FAQs About the Condition Monitoring Systems
- What is the difference between a condition monitoring sensor and a condition monitoring system?
A sensor is a hardware device that collects data from a machine. A condition monitoring system combines that sensor with software, diagnostic logic, and some path to action, whether manual or automated. The more of that path a system handles natively, the less manual effort your team needs to convert data into completed maintenance work.
- Does every condition monitoring system require a separate CMMS?
Most do. Systems in the first three categories on the spectrum rely on third-party CMMS platforms or manual processes to convert diagnostic findings into work orders. Only closed-loop platforms include native maintenance management, which eliminates the handoff between detection and execution.

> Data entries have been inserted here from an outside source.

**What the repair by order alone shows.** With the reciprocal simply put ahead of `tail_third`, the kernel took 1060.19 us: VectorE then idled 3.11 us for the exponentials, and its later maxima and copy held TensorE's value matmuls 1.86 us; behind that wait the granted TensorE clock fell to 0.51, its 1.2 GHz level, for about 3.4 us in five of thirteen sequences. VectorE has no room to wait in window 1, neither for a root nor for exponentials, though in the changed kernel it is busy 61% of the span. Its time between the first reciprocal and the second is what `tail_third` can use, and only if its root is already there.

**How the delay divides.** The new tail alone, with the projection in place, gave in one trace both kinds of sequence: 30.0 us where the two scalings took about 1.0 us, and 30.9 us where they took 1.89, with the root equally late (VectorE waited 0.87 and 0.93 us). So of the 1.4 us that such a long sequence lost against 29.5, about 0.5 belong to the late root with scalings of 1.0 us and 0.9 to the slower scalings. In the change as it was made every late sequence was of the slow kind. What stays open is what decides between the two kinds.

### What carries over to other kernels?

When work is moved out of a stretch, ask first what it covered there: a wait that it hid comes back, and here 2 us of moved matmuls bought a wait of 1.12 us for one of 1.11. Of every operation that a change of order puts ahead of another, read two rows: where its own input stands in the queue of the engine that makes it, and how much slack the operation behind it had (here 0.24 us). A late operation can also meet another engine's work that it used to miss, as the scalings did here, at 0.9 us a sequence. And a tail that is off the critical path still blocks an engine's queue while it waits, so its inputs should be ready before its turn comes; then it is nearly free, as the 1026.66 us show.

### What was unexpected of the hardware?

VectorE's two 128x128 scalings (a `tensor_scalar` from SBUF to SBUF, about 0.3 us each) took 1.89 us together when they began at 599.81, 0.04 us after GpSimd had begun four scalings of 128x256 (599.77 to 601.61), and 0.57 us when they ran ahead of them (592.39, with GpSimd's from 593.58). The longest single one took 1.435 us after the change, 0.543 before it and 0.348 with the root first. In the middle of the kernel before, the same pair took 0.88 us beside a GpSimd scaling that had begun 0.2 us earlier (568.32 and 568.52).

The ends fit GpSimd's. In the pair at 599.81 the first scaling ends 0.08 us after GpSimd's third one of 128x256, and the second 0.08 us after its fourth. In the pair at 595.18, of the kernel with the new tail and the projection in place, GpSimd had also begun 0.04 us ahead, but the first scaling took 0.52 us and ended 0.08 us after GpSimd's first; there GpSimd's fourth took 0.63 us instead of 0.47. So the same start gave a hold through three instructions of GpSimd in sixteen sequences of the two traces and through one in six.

- Can a simpler system type be enough for our operation?
It depends on how much manual interpretation and external tooling your team can absorb. Simpler systems require more labor to bridge the gap between an alert and a completed repair. If your team is lean, your asset count is growing, or your vibration expertise is limited, those gaps compound quickly.
- What if we already have a CMMS from another vendor?
Tractian's platform components, including condition-monitoring sensors, AI diagnostics, and APM, integrate with existing enterprise systems via an open API. Teams can adopt individual capabilities alongside their current CMMS and still benefit from automated diagnostics and prescriptive alerts. If the decision is made later to consolidate into a fully native closed-loop program, the transition is simpler because the monitoring and diagnostic layers are already in place.
- How do I know if my current system is limiting our reliability program?
Look for signs that your team spends more time interpreting data and coordinating between tools than acting on findings. If alerts require manual investigation before anyone knows what to do, if work orders are created in a separate system from where the diagnosis was made, or if diagnostic accuracy hasn't improved despite months of collected data, the system is likely creating more work than it eliminates.
- Why does the path from diagnosis to work order matter so much?
Because the value of detecting a fault is only realized when someone fixes it. Every handoff, re-entry, or tool switch between a diagnostic finding and a completed repair introduces delay, data loss, and the risk that the finding is deprioritized or forgotten entirely. Systems that close that path natively convert more detections into completed actions with less effort.